**Task requirements**
With nothing added or dropped, copy the data that follows exactly.

**Data extracted from a collection**
>>

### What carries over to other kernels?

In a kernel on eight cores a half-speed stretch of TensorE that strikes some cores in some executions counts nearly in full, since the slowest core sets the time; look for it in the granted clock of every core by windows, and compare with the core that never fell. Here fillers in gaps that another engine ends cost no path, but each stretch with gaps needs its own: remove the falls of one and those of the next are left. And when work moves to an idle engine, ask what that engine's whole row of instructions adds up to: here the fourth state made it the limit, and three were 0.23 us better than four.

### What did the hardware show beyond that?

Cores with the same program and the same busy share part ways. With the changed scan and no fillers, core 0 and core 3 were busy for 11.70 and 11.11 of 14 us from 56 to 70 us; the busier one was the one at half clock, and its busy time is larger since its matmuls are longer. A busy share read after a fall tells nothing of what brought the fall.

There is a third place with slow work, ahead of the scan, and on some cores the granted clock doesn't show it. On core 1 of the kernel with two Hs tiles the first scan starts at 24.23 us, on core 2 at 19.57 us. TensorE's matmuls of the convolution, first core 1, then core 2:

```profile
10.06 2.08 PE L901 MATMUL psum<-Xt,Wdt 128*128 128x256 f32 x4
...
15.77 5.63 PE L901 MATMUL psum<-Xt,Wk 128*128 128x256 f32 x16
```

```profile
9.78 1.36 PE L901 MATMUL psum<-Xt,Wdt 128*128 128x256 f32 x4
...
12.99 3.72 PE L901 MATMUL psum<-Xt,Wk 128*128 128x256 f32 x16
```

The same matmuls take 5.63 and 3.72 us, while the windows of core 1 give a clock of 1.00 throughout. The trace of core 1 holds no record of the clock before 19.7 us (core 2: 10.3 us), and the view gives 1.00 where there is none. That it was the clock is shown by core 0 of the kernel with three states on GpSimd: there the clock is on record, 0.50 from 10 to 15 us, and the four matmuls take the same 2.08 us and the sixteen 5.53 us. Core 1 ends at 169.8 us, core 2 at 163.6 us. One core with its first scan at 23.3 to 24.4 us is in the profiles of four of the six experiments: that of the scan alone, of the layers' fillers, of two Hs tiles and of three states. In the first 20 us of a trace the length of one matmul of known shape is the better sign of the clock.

<<

**Answer to this task**
### What carries over to other kernels?

In a kernel on eight cores a half-speed stretch of TensorE that strikes some cores in some executions counts nearly in full, since the slowest core sets the time; look for it in the granted clock of every core by windows, and compare with the core that never fell. Here fillers in gaps that another engine ends cost no path, but each stretch with gaps needs its own: remove the falls of one and those of the next are left. And when work moves to an idle engine, ask what that engine's whole row of instructions adds up to: here the fourth state made it the limit, and three were 0.23 us better than four.

### What did the hardware show beyond that?

Cores with the same program and the same busy share part ways. With the changed scan and no fillers, core 0 and core 3 were busy for 11.70 and 11.11 of 14 us from 56 to 70 us; the busier one was the one at half clock, and its busy time is larger since its matmuls are longer. A busy share read after a fall tells nothing of what brought the fall.

There is a third place with slow work, ahead of the scan, and on some cores the granted clock doesn't show it. On core 1 of the kernel with two Hs tiles the first scan starts at 24.23 us, on core 2 at 19.57 us. TensorE's matmuls of the convolution, first core 1, then core 2:

```profile
10.06 2.08 PE L901 MATMUL psum<-Xt,Wdt 128*128 128x256 f32 x4
...
15.77 5.63 PE L901 MATMUL psum<-Xt,Wk 128*128 128x256 f32 x16
```

```profile
9.78 1.36 PE L901 MATMUL psum<-Xt,Wdt 128*128 128x256 f32 x4
...
12.99 3.72 PE L901 MATMUL psum<-Xt,Wk 128*128 128x256 f32 x16
```

The same matmuls take 5.63 and 3.72 us, while the windows of core 1 give a clock of 1.00 throughout. The trace of core 1 holds no record of the clock before 19.7 us (core 2: 10.3 us), and the view gives 1.00 where there is none. That it was the clock is shown by core 0 of the kernel with three states on GpSimd: there the clock is on record, 0.50 from 10 to 15 us, and the four matmuls take the same 2.08 us and the sixteen 5.53 us. Core 1 ends at 169.8 us, core 2 at 163.6 us. One core with its first scan at 23.3 to 24.4 us is in the profiles of four of the six experiments: that of the scan alone, of the layers' fillers, of two Hs tiles and of three states. In the first 20 us of a trace the length of one matmul of known shape is the better sign of the clock.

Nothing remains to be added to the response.